PROMPT ▸ Write out, from the entries below, exactly the lines that run between the lines holding "carry both parts." and "is given back.", inclusive, and stop there.

───── SUPPLIED INFORMATION ─────

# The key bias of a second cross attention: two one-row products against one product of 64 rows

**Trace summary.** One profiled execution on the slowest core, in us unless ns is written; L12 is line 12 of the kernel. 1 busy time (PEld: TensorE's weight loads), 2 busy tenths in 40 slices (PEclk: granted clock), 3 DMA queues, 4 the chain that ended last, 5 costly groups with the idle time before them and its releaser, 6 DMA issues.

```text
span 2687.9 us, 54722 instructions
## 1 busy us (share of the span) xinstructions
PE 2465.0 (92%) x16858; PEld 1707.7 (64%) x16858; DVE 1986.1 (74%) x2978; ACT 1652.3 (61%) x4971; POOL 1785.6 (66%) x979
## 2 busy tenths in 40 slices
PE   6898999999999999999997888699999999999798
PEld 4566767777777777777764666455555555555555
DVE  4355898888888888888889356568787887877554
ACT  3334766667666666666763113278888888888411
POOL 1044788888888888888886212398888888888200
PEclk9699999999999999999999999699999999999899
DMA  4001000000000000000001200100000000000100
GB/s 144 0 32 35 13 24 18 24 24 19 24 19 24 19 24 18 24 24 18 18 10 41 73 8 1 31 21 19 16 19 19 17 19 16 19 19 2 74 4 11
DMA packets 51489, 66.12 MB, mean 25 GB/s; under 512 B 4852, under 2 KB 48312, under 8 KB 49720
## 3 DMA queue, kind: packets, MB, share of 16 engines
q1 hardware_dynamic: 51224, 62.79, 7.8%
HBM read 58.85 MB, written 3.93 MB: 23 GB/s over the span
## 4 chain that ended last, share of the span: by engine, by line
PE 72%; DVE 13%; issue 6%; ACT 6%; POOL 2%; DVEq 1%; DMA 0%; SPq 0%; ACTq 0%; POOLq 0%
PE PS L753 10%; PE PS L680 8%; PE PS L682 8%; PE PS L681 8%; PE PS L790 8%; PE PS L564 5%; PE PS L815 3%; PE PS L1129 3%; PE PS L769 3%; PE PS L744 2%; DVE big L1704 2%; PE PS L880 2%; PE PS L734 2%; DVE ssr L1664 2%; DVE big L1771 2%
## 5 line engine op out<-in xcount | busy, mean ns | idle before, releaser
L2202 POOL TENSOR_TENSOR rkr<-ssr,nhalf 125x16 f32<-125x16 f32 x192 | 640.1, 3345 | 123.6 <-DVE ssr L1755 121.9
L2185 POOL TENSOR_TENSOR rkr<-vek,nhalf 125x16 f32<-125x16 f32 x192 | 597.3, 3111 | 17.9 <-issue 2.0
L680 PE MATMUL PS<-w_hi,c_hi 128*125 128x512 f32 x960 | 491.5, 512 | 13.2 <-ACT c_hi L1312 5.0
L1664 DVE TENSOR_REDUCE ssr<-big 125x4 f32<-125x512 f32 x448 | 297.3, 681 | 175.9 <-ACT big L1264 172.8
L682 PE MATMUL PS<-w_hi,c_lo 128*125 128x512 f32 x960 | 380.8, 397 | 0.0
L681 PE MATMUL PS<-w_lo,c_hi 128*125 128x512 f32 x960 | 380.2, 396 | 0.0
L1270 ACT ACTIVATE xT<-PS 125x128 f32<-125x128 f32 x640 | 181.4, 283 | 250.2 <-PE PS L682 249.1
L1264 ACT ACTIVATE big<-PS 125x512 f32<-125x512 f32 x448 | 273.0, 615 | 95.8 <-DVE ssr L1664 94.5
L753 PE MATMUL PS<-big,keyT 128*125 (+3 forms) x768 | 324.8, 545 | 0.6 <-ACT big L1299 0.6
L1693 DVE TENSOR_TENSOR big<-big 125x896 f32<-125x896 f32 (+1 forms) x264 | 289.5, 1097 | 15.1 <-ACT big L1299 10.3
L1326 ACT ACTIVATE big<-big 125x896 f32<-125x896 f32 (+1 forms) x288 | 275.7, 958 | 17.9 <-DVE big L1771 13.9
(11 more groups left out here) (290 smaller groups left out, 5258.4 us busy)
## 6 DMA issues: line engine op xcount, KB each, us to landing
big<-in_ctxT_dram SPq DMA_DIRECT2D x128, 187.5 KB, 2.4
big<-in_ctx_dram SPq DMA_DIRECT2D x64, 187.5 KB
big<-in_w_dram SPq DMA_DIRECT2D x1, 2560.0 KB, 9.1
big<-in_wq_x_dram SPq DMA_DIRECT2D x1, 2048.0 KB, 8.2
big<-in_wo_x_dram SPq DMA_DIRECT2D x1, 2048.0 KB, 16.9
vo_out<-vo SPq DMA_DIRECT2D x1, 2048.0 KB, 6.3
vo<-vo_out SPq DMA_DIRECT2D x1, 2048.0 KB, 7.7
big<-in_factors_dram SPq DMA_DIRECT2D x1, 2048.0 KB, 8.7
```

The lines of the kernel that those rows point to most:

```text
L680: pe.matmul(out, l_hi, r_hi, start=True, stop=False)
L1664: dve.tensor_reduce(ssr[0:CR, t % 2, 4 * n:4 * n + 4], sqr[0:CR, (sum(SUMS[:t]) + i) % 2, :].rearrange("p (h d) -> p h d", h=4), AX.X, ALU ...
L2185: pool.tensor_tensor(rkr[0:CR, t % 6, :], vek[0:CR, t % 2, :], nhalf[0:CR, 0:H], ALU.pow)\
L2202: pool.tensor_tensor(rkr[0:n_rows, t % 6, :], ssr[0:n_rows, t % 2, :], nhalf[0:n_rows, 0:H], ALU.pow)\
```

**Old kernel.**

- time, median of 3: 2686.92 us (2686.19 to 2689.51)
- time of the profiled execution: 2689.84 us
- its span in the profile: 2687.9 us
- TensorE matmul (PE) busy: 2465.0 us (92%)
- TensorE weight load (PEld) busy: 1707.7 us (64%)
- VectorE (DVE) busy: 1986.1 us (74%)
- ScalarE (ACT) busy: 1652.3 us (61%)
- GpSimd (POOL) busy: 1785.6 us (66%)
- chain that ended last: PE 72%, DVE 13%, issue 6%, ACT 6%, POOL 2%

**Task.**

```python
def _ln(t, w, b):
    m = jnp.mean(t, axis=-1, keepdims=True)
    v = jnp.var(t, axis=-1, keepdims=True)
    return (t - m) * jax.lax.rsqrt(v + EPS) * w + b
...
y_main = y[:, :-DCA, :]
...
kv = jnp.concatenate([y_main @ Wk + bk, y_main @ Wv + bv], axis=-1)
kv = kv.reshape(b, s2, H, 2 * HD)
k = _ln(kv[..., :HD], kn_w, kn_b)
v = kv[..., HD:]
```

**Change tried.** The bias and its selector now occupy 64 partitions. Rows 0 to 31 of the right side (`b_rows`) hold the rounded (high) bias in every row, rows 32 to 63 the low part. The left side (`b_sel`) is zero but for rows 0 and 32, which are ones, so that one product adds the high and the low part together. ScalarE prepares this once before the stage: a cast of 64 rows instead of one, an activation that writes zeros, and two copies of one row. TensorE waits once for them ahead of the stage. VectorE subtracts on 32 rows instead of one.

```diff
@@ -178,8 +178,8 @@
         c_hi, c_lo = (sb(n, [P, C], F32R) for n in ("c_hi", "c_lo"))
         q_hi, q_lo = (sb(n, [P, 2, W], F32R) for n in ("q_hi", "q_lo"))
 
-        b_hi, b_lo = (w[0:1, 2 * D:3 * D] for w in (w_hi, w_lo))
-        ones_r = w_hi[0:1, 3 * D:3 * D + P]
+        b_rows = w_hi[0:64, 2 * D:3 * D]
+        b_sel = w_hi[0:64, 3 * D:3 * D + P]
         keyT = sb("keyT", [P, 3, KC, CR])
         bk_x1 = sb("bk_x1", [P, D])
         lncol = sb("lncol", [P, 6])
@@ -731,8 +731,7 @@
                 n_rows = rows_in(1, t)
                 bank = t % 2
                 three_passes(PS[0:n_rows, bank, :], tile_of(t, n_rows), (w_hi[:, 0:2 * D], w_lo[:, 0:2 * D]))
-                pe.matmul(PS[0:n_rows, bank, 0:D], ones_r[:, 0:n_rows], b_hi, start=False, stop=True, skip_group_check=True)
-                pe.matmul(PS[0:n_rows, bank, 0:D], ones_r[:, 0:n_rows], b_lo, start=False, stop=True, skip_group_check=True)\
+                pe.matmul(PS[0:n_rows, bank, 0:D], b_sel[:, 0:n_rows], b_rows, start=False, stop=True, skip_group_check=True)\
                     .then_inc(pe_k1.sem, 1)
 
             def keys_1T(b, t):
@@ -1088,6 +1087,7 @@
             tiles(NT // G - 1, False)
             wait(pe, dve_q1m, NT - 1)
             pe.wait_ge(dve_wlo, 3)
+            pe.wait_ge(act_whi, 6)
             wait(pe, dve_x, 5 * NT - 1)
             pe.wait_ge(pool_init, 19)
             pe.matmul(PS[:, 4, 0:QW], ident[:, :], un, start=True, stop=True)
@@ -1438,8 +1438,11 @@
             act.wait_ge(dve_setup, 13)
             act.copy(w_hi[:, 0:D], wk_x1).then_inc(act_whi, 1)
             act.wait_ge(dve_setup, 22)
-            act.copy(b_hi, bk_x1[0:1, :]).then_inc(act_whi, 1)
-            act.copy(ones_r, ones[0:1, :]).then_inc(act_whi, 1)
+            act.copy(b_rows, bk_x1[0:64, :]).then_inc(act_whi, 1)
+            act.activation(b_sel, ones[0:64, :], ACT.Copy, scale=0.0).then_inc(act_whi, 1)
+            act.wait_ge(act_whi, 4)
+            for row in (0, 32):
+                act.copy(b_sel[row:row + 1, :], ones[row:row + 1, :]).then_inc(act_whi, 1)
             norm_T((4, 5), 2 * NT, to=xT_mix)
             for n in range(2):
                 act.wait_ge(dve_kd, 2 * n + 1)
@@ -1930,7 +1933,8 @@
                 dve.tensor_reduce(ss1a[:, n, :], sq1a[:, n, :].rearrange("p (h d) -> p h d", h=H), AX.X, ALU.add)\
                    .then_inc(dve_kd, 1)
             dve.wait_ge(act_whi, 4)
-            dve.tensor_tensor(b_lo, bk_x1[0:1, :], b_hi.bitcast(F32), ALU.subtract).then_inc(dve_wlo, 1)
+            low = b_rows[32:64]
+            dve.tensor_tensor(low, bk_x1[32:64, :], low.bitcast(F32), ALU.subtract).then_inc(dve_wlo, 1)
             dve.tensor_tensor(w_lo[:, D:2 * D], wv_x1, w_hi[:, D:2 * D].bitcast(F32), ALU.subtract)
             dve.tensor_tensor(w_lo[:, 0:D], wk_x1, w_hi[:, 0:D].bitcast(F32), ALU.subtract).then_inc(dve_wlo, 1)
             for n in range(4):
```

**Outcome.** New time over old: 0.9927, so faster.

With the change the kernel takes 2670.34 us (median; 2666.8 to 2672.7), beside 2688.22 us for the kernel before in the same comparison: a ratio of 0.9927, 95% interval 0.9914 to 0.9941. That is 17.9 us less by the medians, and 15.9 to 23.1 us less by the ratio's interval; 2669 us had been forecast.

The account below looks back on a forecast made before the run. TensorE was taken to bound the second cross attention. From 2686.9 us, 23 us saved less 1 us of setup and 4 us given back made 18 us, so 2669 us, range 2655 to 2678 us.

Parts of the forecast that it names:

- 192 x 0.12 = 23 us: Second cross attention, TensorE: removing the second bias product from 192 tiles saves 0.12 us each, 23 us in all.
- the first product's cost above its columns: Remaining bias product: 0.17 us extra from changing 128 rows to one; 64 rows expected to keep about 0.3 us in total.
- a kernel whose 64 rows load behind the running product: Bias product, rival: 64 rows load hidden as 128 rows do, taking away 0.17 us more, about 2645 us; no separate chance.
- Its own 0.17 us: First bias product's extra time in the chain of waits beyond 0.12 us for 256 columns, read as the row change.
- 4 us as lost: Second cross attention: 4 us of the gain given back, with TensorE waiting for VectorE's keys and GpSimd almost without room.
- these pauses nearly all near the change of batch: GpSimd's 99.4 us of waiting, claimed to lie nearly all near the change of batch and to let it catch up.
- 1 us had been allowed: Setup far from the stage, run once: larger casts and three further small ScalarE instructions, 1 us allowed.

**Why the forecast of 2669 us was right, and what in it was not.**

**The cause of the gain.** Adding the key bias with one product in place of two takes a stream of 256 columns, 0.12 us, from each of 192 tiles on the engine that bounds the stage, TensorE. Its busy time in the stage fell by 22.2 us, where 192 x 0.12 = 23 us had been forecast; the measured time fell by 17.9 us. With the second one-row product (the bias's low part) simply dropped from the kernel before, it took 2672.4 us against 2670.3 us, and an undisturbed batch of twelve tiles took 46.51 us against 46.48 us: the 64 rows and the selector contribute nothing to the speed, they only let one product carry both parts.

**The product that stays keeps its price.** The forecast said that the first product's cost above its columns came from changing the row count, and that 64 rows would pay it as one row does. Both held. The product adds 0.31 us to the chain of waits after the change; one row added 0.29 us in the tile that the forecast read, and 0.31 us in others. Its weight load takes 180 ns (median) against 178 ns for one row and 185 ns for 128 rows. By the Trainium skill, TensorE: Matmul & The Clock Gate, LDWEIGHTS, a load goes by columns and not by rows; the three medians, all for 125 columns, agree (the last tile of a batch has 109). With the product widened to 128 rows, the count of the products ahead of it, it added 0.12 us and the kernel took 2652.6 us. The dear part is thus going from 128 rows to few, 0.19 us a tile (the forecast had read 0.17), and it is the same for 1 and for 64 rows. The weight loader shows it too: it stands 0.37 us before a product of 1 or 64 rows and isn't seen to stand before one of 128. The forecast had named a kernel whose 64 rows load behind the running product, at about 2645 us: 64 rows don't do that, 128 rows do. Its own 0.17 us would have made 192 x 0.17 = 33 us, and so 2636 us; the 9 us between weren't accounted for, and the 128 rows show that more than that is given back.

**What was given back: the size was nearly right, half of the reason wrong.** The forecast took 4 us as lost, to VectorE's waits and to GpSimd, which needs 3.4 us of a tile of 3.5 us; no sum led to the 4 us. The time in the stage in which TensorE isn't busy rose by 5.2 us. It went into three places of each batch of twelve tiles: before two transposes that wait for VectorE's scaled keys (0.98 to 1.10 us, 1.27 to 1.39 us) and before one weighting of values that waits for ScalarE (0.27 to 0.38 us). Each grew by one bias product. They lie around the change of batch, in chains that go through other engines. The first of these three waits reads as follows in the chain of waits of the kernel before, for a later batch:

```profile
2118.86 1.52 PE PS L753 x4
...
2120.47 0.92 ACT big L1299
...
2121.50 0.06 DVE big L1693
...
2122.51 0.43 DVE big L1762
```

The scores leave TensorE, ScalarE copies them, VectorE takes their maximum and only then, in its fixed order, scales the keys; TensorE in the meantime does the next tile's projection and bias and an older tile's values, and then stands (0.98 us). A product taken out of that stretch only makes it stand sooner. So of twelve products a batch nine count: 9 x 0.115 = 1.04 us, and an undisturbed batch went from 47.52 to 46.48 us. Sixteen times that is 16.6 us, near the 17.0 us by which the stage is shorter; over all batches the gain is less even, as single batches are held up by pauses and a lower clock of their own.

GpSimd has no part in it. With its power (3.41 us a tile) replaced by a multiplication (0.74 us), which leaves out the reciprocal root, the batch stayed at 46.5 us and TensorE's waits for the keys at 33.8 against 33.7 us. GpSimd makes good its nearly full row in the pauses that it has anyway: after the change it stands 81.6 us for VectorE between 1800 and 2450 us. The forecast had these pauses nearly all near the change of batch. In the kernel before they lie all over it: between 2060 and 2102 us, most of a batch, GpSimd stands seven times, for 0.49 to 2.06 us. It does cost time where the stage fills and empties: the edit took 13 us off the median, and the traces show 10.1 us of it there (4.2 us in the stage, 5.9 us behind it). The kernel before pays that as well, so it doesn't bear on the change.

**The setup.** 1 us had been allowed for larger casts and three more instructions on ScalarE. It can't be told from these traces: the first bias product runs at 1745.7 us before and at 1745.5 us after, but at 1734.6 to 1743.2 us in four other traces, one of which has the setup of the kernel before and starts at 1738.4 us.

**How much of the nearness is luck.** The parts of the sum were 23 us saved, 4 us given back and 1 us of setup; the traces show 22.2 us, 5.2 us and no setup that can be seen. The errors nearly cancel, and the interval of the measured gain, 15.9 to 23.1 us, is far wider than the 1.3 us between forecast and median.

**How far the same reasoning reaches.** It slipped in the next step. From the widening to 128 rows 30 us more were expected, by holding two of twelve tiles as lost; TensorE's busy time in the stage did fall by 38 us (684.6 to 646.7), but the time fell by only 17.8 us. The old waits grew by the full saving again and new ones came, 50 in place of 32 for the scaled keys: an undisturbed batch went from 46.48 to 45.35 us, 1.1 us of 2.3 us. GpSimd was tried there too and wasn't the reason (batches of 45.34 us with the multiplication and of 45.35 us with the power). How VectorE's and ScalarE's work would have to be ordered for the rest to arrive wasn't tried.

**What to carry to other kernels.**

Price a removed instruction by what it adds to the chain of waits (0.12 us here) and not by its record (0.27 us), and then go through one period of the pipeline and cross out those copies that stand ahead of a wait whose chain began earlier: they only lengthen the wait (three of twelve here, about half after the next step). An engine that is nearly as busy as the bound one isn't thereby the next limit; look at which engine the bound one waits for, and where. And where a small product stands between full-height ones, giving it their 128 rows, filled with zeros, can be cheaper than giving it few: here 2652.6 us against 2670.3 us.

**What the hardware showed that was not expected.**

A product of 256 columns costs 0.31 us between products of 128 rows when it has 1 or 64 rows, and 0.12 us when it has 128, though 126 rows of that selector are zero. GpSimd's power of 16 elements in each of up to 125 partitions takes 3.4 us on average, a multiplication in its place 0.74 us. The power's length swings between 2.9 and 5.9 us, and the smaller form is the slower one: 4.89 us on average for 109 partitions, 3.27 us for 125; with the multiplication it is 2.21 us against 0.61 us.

─────

WRITTEN ANSWER ▸
**The cause of the gain.** Adding the key bias with one product in place of two takes a stream of 256 columns, 0.12 us, from each of 192 tiles on the engine that bounds the stage, TensorE. Its busy time in the stage fell by 22.2 us, where 192 x 0.12 = 23 us had been forecast; the measured time fell by 17.9 us. With the second one-row product (the bias's low part) simply dropped from the kernel before, it took 2672.4 us against 2670.3 us, and an undisturbed batch of twelve tiles took 46.51 us against 46.48 us: the 64 rows and the selector contribute nothing to the speed, they only let one product carry both parts.

**The product that stays keeps its price.** The forecast said that the first product's cost above its columns came from changing the row count, and that 64 rows would pay it as one row does. Both held. The product adds 0.31 us to the chain of waits after the change; one row added 0.29 us in the tile that the forecast read, and 0.31 us in others. Its weight load takes 180 ns (median) against 178 ns for one row and 185 ns for 128 rows. By the Trainium skill, TensorE: Matmul & The Clock Gate, LDWEIGHTS, a load goes by columns and not by rows; the three medians, all for 125 columns, agree (the last tile of a batch has 109). With the product widened to 128 rows, the count of the products ahead of it, it added 0.12 us and the kernel took 2652.6 us. The dear part is thus going from 128 rows to few, 0.19 us a tile (the forecast had read 0.17), and it is the same for 1 and for 64 rows. The weight loader shows it too: it stands 0.37 us before a product of 1 or 64 rows and isn't seen to stand before one of 128. The forecast had named a kernel whose 64 rows load behind the running product, at about 2645 us: 64 rows don't do that, 128 rows do. Its own 0.17 us would have made 192 x 0.17 = 33 us, and so 2636 us; the 9 us between weren't accounted for, and the 128 rows show that more than that is given back.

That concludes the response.